Another study in 2019, showed how there has been an upsurge in body image issues and body dysmorphia in adolescents and particularly ones aged 15-18. Such young girls spend a lot of time looking at themselves in the mirror, try absurd diets in effort to lose weight, eat too much junk in order to gain weight, start seeking different products that promise quick changes in body shape and/or face shape.

But it is not just hatred of one’s body, it actually leads to many more serious problems. Teens start developing social anxiety, they have extremely low self esteem, mood disorders, disordered eating which leads to innumerable health issues, and even problems in relationships and friendships. They start avoiding going out or being seen in public. This leads to several other mental health issues and some of the victims go as far as developing self-harm tendencies.

What causes it?

There are many causes for young girls to be developing body image issues, and it varies from person to person. Some of them are:

  • being teased about appearance in childhood
  • growing up in a household where emphasis is placed on appearance of a particular ideal body size or shape
  • parents and other family members experiencing body dissatisfaction and engaging in dieting or weight control behaviors
  • a cultural tendency to judge people by their appearance
  • peer pressure among teenage girls and women to be slim, go on diets, exercise and compare themselves with others
  • a tendency in women’s media to push fad diets and weight loss programs
  • well-meaning public health campaigns that urge people to lose weight.

But I believe in today’s world, the biggest contributing factor is the media and it’s portrayal of an ‘ideal body type’. Models, influencers, actresses are all labeled under a certain height and weight and have these perfect bodies with non-existent body fat percentage making it somehow impossible for a person to look the same without starving themselves.

Some young girls idolize certain influencers and aspire to have a body type like them and when they do not achieve it they start hating the way their body looks. The unrealistic beauty standards set by society are pushing several girls into Body Image disorders every day.

Firstly the belief that a person’s worth boils down to how they look or how others around perceive them is wrong and should not be promoted. Young girls should know they are way more than just their measurement.

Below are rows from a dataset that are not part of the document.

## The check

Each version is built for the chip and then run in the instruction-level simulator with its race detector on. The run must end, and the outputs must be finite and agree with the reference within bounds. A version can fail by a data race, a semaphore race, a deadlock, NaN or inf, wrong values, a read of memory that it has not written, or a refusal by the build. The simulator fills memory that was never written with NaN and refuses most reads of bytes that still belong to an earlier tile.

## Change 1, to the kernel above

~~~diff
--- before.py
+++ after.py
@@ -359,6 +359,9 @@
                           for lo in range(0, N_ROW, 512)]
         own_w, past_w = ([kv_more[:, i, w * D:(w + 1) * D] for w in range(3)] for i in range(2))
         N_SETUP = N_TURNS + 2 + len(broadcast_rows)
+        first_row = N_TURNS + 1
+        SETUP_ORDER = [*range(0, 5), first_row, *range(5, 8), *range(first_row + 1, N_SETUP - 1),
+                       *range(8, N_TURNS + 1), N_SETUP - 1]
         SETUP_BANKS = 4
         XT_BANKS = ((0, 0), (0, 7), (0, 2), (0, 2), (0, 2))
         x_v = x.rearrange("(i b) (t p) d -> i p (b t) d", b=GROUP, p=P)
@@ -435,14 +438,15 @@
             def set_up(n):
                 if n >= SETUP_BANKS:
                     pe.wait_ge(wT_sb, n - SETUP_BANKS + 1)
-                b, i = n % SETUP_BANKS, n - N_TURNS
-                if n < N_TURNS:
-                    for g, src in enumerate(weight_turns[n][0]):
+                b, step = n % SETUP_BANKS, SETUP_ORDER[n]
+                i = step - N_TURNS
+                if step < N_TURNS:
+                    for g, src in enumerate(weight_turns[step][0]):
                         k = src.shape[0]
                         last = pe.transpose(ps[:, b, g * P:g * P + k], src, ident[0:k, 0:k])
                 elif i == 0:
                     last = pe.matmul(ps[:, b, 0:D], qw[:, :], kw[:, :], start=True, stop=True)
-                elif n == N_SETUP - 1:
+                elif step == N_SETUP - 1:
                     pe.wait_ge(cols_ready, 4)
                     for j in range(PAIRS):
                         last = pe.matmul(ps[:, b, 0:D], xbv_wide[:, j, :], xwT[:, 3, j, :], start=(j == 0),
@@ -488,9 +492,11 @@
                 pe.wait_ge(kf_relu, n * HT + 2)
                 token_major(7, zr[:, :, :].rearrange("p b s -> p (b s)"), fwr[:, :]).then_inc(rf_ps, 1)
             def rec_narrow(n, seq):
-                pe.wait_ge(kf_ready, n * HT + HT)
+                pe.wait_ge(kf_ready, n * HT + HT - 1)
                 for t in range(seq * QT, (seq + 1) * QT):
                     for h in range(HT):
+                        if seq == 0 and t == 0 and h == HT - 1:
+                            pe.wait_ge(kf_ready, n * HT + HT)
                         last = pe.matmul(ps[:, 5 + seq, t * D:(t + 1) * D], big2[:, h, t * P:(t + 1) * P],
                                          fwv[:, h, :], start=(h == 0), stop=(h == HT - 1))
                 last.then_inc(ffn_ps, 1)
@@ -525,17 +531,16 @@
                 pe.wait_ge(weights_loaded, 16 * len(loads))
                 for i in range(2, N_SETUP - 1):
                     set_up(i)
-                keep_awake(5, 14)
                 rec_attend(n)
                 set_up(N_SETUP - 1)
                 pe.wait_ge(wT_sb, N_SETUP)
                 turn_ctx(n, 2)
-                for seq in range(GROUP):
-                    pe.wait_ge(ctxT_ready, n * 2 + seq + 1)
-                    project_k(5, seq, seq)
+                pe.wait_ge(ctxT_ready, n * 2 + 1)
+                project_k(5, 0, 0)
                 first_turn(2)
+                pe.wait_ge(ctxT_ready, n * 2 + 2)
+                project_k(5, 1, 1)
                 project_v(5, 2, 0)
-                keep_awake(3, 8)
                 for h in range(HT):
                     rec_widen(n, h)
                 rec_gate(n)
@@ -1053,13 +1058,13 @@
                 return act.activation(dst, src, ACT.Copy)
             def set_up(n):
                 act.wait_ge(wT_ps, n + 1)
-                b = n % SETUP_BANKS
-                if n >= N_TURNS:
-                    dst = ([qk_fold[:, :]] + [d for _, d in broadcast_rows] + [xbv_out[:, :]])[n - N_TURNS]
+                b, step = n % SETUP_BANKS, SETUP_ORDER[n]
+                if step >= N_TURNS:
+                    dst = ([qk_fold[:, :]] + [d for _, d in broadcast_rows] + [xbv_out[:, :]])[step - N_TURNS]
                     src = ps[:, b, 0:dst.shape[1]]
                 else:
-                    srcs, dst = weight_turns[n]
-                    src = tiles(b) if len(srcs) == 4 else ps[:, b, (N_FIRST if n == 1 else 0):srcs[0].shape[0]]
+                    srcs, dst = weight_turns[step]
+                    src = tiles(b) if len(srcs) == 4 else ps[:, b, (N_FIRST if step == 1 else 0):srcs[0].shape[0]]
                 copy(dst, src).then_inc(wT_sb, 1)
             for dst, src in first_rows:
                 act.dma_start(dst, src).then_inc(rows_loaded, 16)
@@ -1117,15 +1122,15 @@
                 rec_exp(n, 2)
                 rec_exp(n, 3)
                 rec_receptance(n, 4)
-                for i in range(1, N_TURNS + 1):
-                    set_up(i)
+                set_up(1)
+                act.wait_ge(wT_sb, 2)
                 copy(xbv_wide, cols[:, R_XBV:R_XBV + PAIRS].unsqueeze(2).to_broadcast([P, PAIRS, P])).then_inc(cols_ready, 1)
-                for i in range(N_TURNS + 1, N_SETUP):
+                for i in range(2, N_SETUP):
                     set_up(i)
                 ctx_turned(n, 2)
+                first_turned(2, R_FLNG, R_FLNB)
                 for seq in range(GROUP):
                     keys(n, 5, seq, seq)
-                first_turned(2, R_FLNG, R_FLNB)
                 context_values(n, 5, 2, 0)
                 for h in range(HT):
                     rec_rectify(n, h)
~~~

The practice of editing, air-brushing and filtering pictures of naturally beautiful women to make them look unnaturally beautiful has put a lot of pressure on young women around the world, because they fail to realize this long process and all the efforts that go in making these women look the way they do.

Many of these influencers also go through cosmetic surgeries, while there is nothing wrong in doing so, they go wrong when they fail to accept the fact that they have done so, clearly implying that the body or face that they have, is completely natural, which it isn’t.

Victoria’s Secret: Love My Body Campaign 2011

The picture above, for example, was actually a campaign initiated by the very famous women’s lingerie, clothing, and beauty brand ‘Victoria’s Secret’, which is widely known for hiring all their models, of the exact same skinny and tall body type. Ironically the campaign ended up promoting exactly opposite of what they intended to.

Reading, knowing and hearing about such young girls with severe mental health issues and negative body image issues all because of pressure of what they see the people around and how they have defined beauty is heart breaking. It seems as if there has been a certain limit set across and only the ones falling in will be considered as attractive. It angers me that young girls are throwing away months, years and lives only chasing and trying to achieve their goals which will make them conventionally beautiful.

If you happen to come across, or already know someone suffering with body dysmorphia or any other body image issues, make sure you reach out to them. Let them know that they are beautiful, and that the people around love them for who they truly are. Let them know that their compassion, kindness, empathy and selflessness will make them more beautiful than any other cosmetic will ever do.